My very early take on it, now that they seem to have worked out their bandwidth kinks that were slowing down the experience earlier today, is that, while I haven’t yet decided how I feel about the usage restrictions (albeit reasonable ones) on the AAC files, and any possible privacy issues that go with them, browsing this music store is going to be like crack for people like me, not to mention for people like video producers who have to search for just the right song, and then get it quickly and easily. I’d be especially happy if we could get the independent labels involved (more on that below). In a lot of ways, this is what I’ve been asking for since I played my first mp3, and a lot of what we worked into the GIA music service (there are a lot of shared features, and we spent a good amount of time today comparing Apple’s interfaces to ours). Finally, a stripped down, essential interface for previewing and purchasing music. To quote Dr. Dre, “Man, somebody finally got it right.” The fact that Amazon and Audible couldn’t get this right together — they had the assets to do it years ago — and offer it to the PC market first is a real missed boat on their part. The 30-second sample feature for every track is killer, and fun, too… we tried to do it a year ago.

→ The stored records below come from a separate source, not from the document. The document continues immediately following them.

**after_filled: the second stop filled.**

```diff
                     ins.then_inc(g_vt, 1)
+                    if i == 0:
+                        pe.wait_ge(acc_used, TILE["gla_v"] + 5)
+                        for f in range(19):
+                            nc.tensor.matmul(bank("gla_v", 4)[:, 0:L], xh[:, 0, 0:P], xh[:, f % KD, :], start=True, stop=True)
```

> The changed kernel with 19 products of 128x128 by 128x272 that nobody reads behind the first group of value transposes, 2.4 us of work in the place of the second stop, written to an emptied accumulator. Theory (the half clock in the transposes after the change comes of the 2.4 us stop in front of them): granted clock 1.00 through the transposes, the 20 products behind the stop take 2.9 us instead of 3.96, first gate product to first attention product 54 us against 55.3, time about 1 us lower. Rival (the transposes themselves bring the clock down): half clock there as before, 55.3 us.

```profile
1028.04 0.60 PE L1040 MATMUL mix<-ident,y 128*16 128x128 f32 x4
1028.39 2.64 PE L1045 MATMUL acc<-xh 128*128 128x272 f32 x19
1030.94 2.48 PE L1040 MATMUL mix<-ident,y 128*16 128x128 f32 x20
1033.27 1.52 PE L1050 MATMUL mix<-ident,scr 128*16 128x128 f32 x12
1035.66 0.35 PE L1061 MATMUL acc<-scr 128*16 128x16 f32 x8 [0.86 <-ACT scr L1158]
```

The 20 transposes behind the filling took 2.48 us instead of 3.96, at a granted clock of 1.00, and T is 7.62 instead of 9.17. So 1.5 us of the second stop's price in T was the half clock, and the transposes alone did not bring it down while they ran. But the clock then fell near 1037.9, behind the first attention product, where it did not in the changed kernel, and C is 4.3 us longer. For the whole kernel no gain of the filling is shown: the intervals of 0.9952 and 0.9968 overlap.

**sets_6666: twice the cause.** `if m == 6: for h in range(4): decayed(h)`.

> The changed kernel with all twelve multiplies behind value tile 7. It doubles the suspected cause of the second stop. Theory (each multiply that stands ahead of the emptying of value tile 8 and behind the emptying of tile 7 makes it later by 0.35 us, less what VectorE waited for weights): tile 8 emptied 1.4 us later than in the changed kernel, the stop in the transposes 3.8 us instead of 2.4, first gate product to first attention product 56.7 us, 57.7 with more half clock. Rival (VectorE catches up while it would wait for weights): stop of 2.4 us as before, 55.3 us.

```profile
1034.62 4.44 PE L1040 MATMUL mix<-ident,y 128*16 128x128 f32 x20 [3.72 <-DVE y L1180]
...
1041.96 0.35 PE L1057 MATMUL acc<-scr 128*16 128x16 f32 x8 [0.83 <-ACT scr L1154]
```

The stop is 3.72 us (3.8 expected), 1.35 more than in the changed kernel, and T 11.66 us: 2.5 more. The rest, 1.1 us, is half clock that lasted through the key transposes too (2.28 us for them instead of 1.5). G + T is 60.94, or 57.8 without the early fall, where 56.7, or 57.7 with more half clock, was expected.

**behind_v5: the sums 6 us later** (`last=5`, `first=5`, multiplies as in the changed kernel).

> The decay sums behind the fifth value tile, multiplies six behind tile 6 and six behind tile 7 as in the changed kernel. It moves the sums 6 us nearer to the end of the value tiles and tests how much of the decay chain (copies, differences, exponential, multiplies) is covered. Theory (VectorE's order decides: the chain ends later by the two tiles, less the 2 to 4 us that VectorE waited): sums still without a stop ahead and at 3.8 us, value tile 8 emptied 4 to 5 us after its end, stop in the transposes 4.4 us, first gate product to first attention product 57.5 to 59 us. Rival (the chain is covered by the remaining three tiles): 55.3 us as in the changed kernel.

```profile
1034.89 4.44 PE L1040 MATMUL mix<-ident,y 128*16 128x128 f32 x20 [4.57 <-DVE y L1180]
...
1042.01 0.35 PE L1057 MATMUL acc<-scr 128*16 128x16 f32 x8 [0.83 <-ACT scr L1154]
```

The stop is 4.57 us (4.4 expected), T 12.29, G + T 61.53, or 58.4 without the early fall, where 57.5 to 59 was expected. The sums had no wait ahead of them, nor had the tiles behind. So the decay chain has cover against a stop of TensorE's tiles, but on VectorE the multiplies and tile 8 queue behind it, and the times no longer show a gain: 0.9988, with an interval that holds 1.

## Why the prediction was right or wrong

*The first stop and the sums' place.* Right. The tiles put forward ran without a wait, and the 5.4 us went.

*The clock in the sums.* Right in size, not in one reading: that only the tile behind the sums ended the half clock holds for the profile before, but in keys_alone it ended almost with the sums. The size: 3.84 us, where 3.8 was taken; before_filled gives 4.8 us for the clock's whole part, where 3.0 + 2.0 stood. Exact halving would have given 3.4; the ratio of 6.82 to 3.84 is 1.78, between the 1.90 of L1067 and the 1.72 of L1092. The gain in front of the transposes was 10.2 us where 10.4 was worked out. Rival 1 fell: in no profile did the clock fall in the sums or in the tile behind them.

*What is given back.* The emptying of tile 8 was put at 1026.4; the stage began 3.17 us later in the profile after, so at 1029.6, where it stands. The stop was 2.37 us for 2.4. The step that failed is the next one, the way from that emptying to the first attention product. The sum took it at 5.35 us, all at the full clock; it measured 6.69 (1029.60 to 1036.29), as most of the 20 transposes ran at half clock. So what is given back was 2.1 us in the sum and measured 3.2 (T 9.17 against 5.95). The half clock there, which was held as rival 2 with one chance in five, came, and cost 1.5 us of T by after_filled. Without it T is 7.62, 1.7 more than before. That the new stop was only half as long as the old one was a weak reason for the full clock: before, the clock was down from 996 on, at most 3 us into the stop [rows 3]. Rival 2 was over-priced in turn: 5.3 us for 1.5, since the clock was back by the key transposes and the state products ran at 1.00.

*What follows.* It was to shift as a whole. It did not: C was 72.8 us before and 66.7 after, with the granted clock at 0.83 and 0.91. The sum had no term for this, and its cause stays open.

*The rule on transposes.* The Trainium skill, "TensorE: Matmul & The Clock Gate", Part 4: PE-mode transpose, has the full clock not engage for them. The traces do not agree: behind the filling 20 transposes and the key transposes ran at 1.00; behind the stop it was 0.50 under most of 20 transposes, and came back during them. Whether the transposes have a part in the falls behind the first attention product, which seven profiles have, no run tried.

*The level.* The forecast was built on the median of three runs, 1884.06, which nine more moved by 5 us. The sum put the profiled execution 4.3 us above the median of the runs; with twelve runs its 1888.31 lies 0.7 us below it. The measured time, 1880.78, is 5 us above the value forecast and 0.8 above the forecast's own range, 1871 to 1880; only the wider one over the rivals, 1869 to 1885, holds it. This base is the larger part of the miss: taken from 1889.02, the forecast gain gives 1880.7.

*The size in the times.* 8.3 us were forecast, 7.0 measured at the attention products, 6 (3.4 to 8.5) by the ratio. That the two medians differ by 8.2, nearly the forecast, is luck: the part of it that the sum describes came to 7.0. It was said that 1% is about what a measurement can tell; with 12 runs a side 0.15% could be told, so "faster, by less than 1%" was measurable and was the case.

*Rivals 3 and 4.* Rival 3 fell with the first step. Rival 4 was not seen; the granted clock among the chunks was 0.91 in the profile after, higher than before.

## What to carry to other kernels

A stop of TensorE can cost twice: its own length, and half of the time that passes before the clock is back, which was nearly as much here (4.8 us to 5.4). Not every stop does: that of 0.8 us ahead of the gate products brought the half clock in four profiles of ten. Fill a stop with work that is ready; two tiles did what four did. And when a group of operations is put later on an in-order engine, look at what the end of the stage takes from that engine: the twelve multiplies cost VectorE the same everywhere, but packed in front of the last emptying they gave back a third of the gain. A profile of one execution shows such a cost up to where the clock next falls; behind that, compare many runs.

That said, we need the independent labels here, as they could benefit from this the most. For rock n’ roll, that means Dischord, Matador, Kill Rock Stars, and tons more, but just as much is true for other kinds of music, especially international, classical, and electronic music, where a lot of the best-selling, most popular music simply isn’t on the majors. I would love to hear Apple is reaching out to them - an API for independent labels to submit digital music to the store’s editors for inclusion, or even better, to create their own iTunes storefronts, would be especially great, or a relationship with a site like Epitonic or Insound. If this is one place where the overhead of having an exponentially bigger inventory is nominal, why not level the playing field for the independents, at least in this one place, and give us more choice? I’d be willing to work on making this happen, and if anyone else is as well, write me and let’s get started.

We’re probably also going to see people using this in a lot of ways we might not initially expect. Filmmakers are going to be able to browse through thousands of songs across genres and preview them, 30 seconds at a time, to find the right song for a moment, and if you want a copy of the song for the rough cut, no more hunting around for an mp3 or buying the CD - just spend $.99 for the song. Likewise, it’s not hard to imagine people with disposable income to spare just buying digital copies here of albums they already own on CD — for $10 an album, that might be more convenient to some people than digging out the CD and ripping it, and there’s the instant gratification of downloading and playing right away. It’s easy to drop $10 for an album… but $10 at a time adds up real fast, especially when your duplication system costs nearly nothing, warehousing is just a matter of adding terabyte drives, and distribution just amounts to incrememntal bandwidth costs, which Apple already has to spare thanks to their Quicktime site. This will be a cash cow for Apple, and for any record label smart enough to share.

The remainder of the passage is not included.